Detecting Anomalous Cost Data in an Integrated Data Warehouse
Data quality is always a key issue when using historical data to predict future costs. Often a small data error in the historical data can lead to much more significant errors in predicted costs. The problem becomes more acute if data is integrated from several sources, the sources systems have evolved, the source systems were not designed to support analysis, or extensive business rules are required to allocate or assign attributes to the data. This paper discusses systematic techniques, used by the Air Force Total Ownership Cost (AFTOC) program, to find anomalous data. The AFTOC program is operated by the Air Force Cost Analysis Agency. AFTOC integrates data from a dozen sources to provide estimates of operating and support costs for weapon systems and provides this integrated view to variety of users. AFTOC is the primary source of Air Force weapon system data for operating and support cost analysis.
We integrate data from financial, budget, supply, fuel, personnel, maintenance, depot, and ammunition systems. We try to provide the highest quality data and warn our consumers when there are known problems that are impractical to correct. This paper focuses on the part of that quality effort that reviews the data for inconsistencies. We consider two different types of inconsistencies: data from different sources and time series of data. We know the data is not perfect so our primary concern is not to find individual errors, but to identify significant anomalies in patterns of data that could lead to the specious analysis and bad decisions.
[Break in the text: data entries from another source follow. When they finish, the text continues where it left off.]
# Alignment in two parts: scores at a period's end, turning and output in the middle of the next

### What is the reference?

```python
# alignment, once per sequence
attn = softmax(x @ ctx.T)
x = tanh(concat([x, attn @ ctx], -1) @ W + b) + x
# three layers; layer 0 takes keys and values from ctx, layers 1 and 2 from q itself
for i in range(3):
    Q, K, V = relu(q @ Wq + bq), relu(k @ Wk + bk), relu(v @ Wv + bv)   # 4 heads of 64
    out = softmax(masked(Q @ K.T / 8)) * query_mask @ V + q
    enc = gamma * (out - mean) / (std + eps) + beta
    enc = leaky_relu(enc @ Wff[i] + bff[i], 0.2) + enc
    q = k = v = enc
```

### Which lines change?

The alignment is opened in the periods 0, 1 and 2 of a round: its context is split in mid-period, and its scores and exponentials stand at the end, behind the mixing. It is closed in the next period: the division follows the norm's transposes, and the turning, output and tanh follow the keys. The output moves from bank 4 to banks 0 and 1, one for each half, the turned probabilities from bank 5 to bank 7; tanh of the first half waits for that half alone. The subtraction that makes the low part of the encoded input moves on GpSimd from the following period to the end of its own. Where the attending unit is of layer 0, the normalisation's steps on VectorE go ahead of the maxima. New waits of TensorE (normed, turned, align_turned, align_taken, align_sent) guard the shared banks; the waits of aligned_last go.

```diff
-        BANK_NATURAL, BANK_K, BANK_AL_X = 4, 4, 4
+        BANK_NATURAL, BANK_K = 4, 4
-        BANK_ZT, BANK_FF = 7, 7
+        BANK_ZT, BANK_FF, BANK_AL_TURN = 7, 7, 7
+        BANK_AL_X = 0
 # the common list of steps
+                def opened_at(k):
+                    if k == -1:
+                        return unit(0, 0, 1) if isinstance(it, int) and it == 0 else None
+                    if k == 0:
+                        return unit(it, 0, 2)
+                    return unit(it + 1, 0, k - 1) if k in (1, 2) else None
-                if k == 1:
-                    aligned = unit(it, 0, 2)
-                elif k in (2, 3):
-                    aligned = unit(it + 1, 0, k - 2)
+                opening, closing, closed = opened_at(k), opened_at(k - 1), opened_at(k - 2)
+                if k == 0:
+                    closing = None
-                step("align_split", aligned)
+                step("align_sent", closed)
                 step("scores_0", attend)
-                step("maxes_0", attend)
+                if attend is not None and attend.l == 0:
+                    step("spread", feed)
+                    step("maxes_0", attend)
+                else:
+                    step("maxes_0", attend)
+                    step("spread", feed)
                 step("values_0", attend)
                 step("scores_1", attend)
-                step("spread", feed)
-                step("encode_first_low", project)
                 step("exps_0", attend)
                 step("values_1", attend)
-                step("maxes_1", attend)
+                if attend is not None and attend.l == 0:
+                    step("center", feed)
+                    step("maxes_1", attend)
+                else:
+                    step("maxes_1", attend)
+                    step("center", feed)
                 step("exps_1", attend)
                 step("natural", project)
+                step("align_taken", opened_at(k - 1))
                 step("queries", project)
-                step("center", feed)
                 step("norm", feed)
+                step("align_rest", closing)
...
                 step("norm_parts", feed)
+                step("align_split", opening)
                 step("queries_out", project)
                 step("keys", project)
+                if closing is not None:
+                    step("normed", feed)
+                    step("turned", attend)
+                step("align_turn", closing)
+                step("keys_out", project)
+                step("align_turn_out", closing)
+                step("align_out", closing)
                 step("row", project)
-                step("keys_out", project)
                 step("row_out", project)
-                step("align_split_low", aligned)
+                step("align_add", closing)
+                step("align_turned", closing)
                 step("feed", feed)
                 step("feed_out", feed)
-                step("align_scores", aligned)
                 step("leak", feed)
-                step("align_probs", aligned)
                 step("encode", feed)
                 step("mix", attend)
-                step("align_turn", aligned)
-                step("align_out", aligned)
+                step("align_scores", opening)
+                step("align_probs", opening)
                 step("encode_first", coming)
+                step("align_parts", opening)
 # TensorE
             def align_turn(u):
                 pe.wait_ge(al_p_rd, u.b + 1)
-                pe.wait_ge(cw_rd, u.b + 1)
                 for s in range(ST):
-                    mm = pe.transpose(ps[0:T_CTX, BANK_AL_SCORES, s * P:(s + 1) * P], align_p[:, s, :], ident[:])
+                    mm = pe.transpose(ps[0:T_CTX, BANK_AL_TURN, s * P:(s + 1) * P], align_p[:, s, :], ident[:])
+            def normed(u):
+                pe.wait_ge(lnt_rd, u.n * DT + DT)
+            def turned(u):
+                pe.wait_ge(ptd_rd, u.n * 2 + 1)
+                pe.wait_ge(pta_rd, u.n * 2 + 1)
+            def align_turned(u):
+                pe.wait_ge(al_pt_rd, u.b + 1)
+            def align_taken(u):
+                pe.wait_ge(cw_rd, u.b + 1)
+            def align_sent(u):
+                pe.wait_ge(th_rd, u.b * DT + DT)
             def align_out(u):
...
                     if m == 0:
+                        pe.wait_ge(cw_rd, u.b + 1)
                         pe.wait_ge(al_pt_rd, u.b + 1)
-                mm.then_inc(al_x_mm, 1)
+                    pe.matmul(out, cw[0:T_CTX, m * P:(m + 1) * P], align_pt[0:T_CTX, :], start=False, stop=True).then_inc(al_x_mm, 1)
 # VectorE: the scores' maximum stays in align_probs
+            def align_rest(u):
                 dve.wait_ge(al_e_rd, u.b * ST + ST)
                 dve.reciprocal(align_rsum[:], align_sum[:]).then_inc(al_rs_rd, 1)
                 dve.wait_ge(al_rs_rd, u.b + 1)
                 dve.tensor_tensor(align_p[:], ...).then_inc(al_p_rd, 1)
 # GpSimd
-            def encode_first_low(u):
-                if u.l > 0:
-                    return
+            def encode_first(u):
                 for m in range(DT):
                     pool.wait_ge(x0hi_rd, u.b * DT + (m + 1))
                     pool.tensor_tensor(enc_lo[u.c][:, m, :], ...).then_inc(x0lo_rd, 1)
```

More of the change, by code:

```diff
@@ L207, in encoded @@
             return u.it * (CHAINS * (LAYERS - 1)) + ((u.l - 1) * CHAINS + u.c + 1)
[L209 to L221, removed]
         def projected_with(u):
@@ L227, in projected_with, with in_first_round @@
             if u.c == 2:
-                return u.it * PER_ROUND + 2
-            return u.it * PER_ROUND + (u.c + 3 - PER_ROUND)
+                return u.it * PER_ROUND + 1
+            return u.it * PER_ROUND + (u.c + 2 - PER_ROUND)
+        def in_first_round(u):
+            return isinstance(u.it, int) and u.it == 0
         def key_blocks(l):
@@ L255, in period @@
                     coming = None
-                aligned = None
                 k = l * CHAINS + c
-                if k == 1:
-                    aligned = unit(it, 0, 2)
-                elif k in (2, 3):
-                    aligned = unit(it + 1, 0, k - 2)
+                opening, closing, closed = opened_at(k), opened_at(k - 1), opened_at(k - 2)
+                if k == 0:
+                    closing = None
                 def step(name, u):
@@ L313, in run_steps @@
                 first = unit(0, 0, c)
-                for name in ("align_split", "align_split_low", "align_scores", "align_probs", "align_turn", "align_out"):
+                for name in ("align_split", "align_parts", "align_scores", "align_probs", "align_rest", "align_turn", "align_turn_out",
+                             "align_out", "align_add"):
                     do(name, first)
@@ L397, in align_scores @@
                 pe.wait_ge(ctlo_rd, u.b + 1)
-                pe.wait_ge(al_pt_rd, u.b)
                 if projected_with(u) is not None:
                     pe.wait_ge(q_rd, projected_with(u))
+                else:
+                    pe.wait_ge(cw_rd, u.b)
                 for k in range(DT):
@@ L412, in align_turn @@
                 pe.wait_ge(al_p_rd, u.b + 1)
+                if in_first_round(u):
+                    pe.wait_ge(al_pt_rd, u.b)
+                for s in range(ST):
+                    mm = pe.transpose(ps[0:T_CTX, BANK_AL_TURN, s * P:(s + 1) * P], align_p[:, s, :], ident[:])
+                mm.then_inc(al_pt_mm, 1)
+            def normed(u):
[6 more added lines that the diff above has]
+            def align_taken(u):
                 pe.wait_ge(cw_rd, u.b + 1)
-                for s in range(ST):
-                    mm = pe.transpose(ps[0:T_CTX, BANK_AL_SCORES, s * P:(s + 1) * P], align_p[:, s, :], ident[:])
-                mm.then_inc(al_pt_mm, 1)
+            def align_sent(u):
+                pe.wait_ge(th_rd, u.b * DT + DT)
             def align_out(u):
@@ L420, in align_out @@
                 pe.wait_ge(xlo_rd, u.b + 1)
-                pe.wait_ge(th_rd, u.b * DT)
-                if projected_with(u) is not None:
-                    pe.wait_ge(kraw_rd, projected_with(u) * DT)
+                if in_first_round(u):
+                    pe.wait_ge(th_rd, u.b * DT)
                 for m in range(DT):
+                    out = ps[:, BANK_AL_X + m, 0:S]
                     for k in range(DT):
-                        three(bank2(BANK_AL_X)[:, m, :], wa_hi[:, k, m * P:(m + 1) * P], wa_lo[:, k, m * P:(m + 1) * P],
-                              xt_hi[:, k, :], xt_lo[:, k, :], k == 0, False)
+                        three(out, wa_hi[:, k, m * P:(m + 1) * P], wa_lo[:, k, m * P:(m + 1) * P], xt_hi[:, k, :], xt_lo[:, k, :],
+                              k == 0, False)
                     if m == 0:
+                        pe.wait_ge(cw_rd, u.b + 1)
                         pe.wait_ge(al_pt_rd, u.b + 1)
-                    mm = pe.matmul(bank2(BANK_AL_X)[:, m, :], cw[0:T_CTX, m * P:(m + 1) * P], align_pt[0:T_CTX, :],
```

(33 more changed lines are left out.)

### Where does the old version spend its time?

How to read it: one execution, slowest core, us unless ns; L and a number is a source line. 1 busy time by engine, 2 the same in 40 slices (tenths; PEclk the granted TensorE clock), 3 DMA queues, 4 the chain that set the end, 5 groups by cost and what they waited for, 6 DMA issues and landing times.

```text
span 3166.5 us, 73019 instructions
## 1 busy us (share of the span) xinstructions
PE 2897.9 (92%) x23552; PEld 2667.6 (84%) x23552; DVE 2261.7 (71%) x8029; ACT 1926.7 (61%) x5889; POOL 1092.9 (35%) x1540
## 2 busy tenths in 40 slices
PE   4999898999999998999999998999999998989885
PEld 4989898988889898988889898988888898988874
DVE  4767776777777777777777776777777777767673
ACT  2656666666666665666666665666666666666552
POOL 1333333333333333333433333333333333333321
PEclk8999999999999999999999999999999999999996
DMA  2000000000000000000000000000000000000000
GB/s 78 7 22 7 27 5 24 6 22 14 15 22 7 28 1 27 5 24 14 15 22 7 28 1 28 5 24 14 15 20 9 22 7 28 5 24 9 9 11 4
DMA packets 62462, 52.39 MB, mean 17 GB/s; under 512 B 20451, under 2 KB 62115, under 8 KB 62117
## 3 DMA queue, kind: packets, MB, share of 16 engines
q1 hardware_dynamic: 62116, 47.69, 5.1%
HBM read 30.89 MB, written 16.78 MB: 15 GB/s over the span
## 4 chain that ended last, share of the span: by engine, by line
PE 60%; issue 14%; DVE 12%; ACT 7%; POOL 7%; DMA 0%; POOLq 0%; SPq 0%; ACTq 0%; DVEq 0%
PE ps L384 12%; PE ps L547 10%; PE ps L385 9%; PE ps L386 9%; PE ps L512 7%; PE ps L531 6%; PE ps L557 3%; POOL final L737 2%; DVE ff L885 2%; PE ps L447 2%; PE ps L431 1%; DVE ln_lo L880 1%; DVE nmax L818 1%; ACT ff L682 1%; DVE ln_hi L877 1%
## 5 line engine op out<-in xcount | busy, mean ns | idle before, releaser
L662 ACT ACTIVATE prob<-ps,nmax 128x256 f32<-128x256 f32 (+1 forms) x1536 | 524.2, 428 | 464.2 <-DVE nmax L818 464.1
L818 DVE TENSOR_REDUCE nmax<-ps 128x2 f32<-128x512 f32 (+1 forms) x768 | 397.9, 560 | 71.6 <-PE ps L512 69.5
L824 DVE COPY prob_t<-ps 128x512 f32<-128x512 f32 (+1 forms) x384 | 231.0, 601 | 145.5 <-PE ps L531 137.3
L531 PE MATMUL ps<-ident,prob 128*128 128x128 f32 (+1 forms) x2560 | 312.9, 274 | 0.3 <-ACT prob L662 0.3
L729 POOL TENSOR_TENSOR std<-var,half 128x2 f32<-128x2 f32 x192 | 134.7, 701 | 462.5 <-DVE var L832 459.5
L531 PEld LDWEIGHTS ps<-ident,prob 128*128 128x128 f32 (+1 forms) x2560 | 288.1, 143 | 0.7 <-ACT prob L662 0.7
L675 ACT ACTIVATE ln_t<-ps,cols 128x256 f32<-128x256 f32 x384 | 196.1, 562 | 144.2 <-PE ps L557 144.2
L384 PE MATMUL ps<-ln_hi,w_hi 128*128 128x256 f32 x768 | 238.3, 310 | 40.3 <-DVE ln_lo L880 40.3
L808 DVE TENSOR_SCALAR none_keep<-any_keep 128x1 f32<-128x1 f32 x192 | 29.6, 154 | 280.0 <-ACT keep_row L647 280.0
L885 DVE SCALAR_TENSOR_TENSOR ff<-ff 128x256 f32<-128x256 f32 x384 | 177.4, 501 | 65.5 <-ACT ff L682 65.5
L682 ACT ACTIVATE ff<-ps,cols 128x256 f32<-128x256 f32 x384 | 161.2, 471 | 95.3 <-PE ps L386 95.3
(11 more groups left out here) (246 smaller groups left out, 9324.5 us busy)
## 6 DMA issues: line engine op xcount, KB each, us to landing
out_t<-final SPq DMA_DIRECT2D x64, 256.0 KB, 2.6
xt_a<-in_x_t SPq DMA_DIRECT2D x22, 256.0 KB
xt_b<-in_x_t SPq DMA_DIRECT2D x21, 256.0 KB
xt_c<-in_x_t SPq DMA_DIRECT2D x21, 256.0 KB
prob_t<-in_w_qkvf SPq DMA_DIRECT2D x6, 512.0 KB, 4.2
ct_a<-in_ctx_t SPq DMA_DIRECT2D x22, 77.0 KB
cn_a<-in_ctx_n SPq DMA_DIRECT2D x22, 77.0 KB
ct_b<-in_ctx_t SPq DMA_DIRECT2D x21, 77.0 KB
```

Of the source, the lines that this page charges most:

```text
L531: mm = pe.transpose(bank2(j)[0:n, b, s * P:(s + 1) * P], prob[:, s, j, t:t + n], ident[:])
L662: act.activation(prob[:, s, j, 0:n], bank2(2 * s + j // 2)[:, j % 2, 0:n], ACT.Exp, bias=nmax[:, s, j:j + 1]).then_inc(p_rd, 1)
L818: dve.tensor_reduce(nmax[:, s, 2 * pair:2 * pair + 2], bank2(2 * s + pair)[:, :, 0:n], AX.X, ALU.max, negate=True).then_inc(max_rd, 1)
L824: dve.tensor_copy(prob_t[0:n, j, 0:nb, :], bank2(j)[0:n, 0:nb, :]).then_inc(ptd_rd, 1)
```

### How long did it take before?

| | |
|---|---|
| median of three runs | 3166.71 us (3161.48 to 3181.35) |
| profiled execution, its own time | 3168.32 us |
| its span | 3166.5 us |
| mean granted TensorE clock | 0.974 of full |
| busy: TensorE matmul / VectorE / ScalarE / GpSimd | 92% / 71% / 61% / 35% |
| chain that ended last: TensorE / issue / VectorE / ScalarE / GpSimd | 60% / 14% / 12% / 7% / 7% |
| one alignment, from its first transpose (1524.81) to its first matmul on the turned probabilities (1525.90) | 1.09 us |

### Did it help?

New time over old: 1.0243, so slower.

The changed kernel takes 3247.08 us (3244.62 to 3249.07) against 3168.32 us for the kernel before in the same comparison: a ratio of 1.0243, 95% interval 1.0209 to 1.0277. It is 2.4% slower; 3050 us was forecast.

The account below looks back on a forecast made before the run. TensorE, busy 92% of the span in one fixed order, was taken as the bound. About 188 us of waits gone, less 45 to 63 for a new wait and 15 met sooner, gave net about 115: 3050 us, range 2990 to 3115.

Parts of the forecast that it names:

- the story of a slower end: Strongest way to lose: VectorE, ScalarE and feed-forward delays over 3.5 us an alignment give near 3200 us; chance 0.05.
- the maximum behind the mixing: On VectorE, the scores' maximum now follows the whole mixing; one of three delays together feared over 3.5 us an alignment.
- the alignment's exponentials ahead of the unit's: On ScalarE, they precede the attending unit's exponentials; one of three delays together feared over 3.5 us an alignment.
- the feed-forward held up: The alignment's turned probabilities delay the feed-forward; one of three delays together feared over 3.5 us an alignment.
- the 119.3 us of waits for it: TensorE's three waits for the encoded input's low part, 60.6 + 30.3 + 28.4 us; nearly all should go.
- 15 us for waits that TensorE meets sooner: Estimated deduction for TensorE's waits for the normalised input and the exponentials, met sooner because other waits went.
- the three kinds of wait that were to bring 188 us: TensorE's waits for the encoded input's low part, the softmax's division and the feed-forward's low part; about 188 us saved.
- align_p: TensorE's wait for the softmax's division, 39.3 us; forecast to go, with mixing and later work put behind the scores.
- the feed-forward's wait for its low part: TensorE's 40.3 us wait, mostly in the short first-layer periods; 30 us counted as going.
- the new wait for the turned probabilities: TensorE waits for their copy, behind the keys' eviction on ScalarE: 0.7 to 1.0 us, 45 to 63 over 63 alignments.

The data anomalies may be due to bad source data, errors in processing, or real changes in Air Force operations. Over the last few years, we have developed a comprehensive approach to detecting these anomalies. First, we devise a model that should be supported by the data (e.g. annual costs for replacement parts, adjusted for inflation, should be proportional to the hours flown.) Next, the warehouse is divided into subsets that represent a large enough statistical sample (e.g. the annual costs for a each type of aircraft at each base in each major cost category). Then, we define a quality metric to measure how well each subset fits the model (e.g. residuals from a linear regression, correlation of flying hours and fuel use). Finally, we analyze in detail the subsets with the worst metrics. This approach has provided several benefits to the AFTOC program. The quality of our data has improved, since we have found and fixed many issues due to incomplete source feeds, changes in source feeds, and processing mistakes. We have warned our users of issues that they should understand before they use our data. Perhaps most importantly, we have improved our understanding of the strengths and weaknesses of our data.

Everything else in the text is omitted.